35D’ailleurs la puissance relative des entreprises vis-à-vis des États est très surestimée. Le seul moment où l’entreprise a un pouvoir vis-à-vis de l’État, c’est au moment où celui-ci souhaite qu’elle s’installe. Au moment de l’investissement, effectivement, l’entreprise a un pouvoir de négociation. Mais une fois que nous sommes installés quelque part, surtout nous qui sommes une industrie lourde, nous sommes entre les mains de l’État. On se fait beaucoup d’illusions sur les rapports de pouvoir entre l’État et l’entreprise.

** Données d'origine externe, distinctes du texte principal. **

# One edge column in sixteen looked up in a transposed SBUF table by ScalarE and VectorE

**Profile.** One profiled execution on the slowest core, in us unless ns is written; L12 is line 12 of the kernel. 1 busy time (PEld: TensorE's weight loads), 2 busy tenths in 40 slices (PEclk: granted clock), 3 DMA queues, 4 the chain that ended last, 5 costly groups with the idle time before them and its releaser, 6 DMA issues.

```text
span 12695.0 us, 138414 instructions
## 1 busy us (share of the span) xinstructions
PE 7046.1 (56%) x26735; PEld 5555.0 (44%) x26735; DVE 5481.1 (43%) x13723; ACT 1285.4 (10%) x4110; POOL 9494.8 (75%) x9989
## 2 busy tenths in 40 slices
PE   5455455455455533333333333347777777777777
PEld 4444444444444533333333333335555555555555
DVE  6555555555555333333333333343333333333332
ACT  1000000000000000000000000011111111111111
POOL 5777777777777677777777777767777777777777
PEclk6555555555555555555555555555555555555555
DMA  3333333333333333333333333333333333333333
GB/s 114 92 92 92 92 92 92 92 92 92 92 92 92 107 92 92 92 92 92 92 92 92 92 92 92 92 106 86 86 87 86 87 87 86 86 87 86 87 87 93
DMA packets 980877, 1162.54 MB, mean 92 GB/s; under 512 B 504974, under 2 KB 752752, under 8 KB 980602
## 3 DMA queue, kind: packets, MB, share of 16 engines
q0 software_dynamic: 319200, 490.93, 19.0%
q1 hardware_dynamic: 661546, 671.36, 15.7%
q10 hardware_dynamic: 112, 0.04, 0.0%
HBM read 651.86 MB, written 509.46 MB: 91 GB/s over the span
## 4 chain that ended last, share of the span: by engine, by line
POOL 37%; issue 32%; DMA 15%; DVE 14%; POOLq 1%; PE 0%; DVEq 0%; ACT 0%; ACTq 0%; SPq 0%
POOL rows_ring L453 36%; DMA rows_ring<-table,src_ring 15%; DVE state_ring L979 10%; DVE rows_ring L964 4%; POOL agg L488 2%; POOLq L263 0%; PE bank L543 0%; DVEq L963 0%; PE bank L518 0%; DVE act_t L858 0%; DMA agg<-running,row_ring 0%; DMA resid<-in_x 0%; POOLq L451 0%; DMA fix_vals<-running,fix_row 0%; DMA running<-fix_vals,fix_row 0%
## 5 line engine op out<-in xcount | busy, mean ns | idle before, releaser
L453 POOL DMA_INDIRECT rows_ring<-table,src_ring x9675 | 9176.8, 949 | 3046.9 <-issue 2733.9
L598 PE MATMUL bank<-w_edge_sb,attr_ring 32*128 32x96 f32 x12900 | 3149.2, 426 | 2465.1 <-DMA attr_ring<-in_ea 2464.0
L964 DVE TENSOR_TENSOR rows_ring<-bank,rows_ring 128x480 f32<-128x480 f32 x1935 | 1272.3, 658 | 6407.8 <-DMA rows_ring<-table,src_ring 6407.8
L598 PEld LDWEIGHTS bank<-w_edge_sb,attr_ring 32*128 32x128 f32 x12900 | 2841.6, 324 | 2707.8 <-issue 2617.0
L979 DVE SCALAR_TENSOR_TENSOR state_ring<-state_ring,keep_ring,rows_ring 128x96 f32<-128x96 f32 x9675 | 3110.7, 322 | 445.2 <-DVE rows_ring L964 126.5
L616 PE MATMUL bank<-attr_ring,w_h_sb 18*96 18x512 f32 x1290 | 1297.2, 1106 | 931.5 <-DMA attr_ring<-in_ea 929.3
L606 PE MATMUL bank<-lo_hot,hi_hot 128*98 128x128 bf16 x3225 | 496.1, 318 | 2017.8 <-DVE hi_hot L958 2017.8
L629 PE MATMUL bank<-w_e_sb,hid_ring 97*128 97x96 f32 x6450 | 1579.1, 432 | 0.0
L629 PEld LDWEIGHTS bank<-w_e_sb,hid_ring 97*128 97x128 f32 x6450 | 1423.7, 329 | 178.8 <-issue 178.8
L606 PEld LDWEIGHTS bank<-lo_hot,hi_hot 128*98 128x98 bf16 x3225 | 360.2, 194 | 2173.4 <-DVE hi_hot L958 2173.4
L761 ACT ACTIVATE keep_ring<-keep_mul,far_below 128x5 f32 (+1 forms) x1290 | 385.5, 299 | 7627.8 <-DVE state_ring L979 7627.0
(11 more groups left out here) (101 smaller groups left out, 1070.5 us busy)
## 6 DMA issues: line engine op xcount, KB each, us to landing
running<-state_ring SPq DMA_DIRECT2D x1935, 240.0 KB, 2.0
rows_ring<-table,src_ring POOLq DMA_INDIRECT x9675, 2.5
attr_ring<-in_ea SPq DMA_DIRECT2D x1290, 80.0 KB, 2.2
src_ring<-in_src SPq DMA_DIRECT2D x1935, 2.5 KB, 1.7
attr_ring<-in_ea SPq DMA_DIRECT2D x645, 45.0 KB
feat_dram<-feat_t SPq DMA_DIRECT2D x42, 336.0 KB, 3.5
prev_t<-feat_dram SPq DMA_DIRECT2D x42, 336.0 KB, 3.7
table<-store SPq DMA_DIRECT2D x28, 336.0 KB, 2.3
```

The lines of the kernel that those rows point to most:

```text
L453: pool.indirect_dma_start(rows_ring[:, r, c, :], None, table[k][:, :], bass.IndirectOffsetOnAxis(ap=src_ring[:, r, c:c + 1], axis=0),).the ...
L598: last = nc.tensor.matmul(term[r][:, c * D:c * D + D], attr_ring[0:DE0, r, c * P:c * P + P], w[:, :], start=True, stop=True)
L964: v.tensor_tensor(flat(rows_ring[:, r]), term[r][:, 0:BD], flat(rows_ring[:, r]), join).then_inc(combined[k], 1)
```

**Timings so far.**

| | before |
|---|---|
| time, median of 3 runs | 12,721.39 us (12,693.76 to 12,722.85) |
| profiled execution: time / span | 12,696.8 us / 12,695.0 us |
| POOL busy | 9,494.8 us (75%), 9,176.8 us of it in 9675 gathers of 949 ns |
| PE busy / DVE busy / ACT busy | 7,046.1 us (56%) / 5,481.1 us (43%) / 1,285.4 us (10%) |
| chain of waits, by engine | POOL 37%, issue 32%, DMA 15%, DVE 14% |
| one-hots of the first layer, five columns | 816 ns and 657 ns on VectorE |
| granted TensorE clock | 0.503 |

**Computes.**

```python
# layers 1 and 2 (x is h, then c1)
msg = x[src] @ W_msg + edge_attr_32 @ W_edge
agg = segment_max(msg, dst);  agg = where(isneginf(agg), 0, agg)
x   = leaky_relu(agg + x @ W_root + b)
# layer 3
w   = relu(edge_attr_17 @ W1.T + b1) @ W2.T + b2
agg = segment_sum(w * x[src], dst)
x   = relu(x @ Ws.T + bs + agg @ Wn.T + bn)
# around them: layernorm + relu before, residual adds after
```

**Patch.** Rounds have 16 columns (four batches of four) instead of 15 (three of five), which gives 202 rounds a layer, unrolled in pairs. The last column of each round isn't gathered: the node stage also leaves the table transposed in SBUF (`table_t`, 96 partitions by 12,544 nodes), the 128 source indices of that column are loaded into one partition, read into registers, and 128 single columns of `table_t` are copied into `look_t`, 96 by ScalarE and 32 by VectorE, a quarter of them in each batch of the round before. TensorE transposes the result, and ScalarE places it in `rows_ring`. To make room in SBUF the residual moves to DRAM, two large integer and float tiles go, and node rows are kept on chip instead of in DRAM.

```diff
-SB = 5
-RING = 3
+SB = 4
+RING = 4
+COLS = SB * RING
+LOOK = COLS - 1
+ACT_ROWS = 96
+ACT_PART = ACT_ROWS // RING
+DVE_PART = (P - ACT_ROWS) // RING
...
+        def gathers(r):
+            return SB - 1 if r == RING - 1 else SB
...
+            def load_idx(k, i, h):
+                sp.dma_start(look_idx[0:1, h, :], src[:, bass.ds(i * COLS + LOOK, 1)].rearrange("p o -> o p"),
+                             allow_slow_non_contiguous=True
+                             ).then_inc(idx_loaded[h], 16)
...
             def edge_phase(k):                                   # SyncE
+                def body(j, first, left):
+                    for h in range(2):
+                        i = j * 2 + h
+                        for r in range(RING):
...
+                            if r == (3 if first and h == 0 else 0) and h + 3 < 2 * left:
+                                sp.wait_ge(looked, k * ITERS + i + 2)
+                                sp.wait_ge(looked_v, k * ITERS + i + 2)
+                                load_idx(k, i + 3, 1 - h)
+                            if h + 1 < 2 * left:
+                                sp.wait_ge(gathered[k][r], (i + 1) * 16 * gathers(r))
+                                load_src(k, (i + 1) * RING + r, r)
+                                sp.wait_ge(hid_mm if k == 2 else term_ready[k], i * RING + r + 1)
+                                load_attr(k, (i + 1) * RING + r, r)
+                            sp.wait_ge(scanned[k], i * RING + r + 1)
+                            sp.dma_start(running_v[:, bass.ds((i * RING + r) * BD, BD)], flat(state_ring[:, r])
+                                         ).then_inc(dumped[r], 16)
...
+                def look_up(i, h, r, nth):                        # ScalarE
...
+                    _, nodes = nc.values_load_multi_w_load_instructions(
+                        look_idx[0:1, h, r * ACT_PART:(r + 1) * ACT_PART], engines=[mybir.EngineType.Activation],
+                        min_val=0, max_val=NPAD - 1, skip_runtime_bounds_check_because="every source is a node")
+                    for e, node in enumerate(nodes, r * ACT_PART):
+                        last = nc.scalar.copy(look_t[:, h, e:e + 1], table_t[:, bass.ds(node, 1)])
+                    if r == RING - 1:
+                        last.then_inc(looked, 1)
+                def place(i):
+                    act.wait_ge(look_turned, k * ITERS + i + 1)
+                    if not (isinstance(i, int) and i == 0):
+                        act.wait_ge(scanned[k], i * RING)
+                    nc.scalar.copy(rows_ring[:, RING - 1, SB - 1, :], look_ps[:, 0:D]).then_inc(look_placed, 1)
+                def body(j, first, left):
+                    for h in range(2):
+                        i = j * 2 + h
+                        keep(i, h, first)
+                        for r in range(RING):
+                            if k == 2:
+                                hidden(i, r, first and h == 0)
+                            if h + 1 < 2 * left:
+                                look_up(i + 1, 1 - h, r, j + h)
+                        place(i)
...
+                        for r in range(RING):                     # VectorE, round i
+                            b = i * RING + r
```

36Est-ce que les États n’en profitent pas un peu ?
37B. Collomb – Au Nigeria, mes collaborateurs me disaient : “Ne venez pas trop souvent parce que, à chaque fois, cela nous coûte une école !” Mais pour le sida, ce n’est pas la même chose. L’État considère que c’est son domaine alors même qu’il ne le traite pas suffisamment. Le partenariat public/privé est facile à dire, il n’est pas facile à faire.
Le dialogue avec les parties prenantes
38Dans les démarches de RSE, les entreprises ont l’ambition de travailler au bénéfice de l’ensemble de leurs parties prenantes en dialoguant en permanence avec la société civile. Les critiques de la RSE considèrent, de leur côté, qu’en l’absence d’obligation légale contraignante, il s’agit plutôt d’un monologue. Qu’en pensez-vous ?

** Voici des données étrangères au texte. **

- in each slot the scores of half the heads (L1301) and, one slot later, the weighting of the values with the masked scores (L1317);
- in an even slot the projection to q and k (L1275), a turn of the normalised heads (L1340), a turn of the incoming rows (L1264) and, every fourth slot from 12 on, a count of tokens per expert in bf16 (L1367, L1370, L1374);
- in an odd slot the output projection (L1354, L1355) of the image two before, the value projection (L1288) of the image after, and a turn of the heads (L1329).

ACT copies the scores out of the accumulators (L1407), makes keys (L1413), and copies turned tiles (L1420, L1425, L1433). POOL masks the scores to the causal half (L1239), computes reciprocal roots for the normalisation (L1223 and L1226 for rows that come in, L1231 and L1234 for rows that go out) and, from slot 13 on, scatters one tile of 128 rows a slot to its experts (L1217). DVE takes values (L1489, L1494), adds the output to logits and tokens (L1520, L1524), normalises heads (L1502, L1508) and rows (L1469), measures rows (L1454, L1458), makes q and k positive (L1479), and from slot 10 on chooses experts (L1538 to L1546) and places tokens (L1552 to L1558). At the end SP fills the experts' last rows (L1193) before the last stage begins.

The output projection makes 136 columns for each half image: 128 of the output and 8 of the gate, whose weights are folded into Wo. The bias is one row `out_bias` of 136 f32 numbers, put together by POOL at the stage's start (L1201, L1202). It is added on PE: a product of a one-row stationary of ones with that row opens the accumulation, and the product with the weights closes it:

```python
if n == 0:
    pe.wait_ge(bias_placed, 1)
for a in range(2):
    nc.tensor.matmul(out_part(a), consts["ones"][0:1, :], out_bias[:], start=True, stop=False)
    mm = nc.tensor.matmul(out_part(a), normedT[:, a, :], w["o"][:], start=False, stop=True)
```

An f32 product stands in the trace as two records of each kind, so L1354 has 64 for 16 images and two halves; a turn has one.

39B. Collomb – Dans le développement de la rse, il y a deux étapes. Une première où l’entreprise soucieuse d’éthique et d’intérêt général décide souverainement à quoi elle s’intéresse. Ce qu’elle doit faire, elle le fait toute seule en estimant qu’elle fait le bien. Mais parfois il lui arrive, comme Shell (lors du sabordage de la plate-forme pétrolière obsolète Brent Spar en mer du Nord qui avait provoqué un boycott de ses produits), de penser avoir trouvé une excellente solution technique et de s’apercevoir qu’elle se heurte à une incompréhension totale.
40Elle comprend alors qu’il ne sert à rien de faire ce que l’on pense être bien si cela n’est pas reconnu comme tel par les autres. Il faut donc un dialogue permettant de savoir si l’on a bien compris ce que la société attend de nous. L’agenda n’est pas fixé par nous, mais par des gens dont, souvent, nos experts considèrent qu’ils ne connaissent pas les problèmes. Mais peu importe ! L’agenda est fixé par dialogue avec la société.

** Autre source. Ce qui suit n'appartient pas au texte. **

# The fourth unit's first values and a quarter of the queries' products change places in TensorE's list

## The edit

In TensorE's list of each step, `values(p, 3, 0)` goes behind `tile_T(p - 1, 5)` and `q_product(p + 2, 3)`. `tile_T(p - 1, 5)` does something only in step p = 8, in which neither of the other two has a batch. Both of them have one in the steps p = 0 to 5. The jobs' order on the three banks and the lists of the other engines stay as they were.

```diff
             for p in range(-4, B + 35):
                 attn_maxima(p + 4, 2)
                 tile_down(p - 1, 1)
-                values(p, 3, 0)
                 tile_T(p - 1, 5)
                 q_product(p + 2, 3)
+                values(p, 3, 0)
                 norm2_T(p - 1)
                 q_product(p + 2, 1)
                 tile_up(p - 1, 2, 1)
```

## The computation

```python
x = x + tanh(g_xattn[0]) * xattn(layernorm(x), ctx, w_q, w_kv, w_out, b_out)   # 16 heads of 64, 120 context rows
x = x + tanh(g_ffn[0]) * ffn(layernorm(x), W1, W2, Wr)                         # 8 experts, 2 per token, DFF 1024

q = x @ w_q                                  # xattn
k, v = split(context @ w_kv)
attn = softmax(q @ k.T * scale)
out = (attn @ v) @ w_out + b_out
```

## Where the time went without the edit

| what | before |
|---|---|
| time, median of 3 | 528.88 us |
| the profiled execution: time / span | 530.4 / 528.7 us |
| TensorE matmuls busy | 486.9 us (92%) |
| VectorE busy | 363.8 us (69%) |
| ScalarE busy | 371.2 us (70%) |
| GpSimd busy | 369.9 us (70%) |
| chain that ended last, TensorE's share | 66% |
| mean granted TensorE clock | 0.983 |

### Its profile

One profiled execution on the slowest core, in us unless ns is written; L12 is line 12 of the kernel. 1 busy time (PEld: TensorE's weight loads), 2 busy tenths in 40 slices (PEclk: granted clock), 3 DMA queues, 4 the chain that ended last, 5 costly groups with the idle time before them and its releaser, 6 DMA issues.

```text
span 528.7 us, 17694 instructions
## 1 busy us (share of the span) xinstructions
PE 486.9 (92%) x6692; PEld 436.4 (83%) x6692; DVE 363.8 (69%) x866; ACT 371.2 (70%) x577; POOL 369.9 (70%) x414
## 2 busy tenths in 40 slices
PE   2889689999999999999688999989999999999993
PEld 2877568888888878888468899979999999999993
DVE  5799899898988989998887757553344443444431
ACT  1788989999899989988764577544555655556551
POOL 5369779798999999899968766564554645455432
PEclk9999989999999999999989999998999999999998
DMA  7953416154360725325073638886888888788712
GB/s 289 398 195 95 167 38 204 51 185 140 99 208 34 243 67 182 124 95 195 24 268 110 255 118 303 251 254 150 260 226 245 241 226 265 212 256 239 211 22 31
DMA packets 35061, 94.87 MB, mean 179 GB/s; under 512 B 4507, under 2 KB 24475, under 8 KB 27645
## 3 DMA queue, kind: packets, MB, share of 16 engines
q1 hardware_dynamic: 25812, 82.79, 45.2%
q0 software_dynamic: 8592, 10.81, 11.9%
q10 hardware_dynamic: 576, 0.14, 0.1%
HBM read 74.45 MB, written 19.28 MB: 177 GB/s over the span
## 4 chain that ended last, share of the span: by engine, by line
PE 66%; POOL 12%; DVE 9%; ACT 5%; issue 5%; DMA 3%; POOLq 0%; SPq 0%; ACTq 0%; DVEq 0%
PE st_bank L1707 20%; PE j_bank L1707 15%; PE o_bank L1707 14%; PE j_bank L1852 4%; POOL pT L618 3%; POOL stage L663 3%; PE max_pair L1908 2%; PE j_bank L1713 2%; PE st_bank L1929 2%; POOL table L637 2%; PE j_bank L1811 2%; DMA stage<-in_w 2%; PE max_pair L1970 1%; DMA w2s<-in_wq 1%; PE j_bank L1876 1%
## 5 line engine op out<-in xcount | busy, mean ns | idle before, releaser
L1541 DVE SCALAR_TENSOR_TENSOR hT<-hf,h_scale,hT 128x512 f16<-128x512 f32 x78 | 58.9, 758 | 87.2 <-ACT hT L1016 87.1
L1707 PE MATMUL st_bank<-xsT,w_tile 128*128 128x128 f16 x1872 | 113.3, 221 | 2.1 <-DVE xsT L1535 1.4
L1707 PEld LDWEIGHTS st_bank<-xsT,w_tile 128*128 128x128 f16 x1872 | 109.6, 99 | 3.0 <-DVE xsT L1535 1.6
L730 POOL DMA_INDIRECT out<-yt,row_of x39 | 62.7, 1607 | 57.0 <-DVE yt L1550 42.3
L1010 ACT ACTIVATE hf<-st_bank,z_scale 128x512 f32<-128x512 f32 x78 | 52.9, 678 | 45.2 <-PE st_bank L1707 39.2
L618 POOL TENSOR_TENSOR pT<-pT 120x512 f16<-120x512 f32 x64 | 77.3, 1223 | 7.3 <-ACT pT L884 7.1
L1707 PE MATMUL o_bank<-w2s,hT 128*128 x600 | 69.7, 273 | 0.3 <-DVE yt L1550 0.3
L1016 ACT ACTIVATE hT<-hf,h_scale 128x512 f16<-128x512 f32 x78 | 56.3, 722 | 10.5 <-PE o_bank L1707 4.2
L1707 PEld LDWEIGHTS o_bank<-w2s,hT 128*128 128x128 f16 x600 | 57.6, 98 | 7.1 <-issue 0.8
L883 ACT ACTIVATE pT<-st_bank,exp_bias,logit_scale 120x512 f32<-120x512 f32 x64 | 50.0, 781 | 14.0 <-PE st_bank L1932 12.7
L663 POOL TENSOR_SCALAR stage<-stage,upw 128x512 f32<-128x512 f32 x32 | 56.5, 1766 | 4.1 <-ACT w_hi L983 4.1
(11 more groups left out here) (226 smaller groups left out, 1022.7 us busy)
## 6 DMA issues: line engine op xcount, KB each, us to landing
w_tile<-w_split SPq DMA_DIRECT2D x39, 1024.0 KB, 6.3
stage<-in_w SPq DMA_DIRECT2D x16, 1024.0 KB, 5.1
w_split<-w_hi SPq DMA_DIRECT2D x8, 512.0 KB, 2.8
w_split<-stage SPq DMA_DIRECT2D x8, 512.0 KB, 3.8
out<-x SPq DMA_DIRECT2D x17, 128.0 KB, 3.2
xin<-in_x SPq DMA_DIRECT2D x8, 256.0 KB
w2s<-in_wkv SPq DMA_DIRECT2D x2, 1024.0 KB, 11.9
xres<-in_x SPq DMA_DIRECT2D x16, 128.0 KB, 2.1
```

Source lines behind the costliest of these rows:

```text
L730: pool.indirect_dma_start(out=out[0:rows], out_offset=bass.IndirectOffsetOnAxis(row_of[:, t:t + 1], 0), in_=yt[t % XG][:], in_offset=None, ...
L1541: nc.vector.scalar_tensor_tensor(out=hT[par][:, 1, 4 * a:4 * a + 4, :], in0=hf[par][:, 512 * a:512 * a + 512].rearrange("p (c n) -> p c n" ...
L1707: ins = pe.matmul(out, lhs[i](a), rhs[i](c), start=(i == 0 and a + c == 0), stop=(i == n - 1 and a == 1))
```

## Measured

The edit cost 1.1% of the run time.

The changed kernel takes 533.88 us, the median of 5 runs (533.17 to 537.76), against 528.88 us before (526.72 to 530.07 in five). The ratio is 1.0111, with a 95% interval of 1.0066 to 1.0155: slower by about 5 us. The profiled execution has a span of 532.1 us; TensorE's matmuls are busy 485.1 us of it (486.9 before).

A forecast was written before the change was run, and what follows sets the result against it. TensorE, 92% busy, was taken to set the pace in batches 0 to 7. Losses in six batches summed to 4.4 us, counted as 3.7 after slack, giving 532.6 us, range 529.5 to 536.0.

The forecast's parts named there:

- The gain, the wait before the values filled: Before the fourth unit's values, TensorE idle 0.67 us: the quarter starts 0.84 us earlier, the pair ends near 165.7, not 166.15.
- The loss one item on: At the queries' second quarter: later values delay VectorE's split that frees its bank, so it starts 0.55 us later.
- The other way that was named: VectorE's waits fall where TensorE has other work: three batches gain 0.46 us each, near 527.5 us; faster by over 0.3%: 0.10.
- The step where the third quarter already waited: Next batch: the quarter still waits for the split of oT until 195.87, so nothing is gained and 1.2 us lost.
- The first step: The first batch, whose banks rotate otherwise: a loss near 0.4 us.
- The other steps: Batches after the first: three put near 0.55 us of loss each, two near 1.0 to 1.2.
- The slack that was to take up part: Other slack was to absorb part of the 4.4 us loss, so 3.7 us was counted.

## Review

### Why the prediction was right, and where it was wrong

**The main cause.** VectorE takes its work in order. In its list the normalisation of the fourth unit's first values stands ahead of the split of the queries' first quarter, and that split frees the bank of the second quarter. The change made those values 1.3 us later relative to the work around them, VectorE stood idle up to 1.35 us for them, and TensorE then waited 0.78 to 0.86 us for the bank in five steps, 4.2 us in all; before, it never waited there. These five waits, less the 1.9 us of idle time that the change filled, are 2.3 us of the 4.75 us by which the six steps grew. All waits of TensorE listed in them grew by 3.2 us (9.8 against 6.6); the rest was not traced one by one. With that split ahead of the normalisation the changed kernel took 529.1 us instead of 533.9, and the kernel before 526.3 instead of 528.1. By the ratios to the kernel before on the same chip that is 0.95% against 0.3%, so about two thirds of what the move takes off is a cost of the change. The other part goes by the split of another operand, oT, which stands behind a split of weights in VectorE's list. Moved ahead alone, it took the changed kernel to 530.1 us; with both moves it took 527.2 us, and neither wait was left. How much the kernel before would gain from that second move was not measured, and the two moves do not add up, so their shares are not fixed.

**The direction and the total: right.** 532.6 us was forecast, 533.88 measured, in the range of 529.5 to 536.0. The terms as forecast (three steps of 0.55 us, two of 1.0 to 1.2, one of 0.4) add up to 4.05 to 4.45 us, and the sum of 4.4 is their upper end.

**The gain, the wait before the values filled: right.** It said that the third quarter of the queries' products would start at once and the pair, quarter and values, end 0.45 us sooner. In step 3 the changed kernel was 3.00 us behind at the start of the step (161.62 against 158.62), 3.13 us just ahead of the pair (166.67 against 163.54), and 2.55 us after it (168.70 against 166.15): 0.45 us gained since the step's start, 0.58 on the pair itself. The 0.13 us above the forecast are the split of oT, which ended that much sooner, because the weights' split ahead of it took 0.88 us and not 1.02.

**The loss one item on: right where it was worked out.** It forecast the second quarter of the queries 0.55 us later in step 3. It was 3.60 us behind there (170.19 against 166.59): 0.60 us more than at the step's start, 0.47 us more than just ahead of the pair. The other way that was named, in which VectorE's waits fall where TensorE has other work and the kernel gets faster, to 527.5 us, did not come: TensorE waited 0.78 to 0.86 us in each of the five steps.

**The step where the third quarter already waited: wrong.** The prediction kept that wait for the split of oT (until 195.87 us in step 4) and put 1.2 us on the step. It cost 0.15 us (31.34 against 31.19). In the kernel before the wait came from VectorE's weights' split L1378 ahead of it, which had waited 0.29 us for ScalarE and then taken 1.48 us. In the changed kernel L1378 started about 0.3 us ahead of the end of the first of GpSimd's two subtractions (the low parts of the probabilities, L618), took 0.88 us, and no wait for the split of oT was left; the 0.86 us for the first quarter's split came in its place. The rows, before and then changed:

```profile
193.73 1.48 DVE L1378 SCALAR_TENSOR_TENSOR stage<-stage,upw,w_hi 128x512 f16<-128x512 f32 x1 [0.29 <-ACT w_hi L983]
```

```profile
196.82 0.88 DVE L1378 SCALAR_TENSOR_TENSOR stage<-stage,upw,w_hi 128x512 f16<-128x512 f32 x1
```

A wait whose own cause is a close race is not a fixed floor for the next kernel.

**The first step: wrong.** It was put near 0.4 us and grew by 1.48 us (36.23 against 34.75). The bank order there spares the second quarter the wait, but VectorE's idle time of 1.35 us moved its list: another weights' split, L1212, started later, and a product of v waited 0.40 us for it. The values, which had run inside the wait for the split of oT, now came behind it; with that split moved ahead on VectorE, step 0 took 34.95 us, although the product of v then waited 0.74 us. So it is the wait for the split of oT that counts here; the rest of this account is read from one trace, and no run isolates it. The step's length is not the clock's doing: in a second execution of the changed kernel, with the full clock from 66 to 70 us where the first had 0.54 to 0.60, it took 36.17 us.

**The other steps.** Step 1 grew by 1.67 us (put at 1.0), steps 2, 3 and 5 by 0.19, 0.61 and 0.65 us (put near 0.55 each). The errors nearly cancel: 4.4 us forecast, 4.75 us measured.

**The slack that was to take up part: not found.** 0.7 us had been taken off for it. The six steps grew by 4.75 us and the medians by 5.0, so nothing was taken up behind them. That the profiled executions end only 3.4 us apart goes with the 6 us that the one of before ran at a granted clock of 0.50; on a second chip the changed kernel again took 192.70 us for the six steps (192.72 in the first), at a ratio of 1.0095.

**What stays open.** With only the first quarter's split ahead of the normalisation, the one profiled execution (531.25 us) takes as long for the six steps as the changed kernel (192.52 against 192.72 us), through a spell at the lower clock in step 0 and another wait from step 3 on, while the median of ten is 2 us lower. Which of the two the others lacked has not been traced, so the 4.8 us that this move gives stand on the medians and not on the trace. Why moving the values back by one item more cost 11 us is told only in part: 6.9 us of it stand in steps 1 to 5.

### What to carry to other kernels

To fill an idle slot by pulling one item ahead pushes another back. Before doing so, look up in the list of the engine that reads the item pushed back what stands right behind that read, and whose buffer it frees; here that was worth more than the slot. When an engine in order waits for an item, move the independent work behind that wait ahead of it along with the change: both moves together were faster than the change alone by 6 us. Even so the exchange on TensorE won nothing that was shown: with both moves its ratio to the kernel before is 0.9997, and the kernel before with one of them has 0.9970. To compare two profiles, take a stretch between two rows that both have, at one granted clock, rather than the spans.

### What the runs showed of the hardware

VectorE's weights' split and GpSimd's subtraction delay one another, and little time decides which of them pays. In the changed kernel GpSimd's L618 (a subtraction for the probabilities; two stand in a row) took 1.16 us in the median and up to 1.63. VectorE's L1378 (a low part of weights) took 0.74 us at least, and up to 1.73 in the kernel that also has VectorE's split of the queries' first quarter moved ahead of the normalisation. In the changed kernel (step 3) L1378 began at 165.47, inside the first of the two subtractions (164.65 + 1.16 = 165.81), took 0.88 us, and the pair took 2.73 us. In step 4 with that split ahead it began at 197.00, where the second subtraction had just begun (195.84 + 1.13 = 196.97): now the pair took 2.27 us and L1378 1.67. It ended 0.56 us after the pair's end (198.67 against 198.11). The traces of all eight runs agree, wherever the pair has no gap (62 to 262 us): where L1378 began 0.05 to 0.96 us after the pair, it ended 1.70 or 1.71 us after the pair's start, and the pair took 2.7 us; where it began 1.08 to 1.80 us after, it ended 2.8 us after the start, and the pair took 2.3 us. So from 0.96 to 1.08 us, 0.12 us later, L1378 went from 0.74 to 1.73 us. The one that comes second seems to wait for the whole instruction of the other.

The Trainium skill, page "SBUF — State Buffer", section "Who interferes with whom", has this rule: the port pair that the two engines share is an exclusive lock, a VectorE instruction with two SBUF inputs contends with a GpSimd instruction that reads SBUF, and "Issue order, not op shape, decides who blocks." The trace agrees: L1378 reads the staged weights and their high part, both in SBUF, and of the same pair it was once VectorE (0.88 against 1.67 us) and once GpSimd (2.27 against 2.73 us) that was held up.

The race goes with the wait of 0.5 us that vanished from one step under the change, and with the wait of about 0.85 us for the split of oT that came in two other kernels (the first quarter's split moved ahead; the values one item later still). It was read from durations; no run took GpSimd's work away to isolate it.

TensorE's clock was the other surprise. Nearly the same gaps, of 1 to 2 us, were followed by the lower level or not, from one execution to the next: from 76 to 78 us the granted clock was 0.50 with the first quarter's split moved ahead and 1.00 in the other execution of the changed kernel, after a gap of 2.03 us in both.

41Toutes les entreprises n’en sont pas encore là. Plusieurs de mes collègues répugnent encore à prêter attention à toute réaction de la société, même si elle ne leur paraît pas raisonnable. Mais quand elles ont atteint cette seconde étape, toutes les entreprises font alors comme nous.
42Nous avons un partenariat avec wwf (World Wide Fund for Nature) qui est toujours une incitation à aller plus loin. Lors de la réunion annuelle du Comité des stakeholders, avec le président, nous écoutons nos partenaires nous dire ce qu’ils pensent de l’entreprise. Le premier rapport de développement durable que nous ayons publié ne commençait pas par le message du président, mais par des appréciations portées sur Lafarge par des observateurs extérieurs ; dont certains très critiques. L’un de ceux-ci disait en substance : “Vous êtes peut-être des gens très bien mais vous faites un matériau – le ciment – qui est contraire à l’environnement ; il faut que vous fassiez autre chose !” Cela ne voulait pas dire que nous acceptions ce point de vue, mais que nous acceptions de dialoguer avec ce point de vue. Ce n’était pas un monologue !
43Le mouvement de rse crée des standards qui ne sont pas des obligations légales mais s’imposent à tous ceux qui veulent être de “qualité”. Lorsque les meilleurs ont atteint ces standards, les autres sont incités à suivre. Puis, une obligation légale arrive, obligeant les retardataires à rattraper les meilleurs, et jouant ainsi le rôle de la “voiture-balai”… Mais l’obligation légale, si elle peut être efficace sur un sujet relativement simple, est extrêmement réductrice dans un domaine complexe. Si l’on prend l’exemple des relations sociales en France, l’excès de loi les a tuées. En effet, face à une obligation légale on ne cherche plus à travailler sur le fond ou sur l’esprit du problème, on cherche à se conformer ou, parfois, à contourner.
44Pour progresser en évitant un excès de prescriptions légales, les entreprises ont parfois lancé des initiatives volontaires qui créent des standards professionnels.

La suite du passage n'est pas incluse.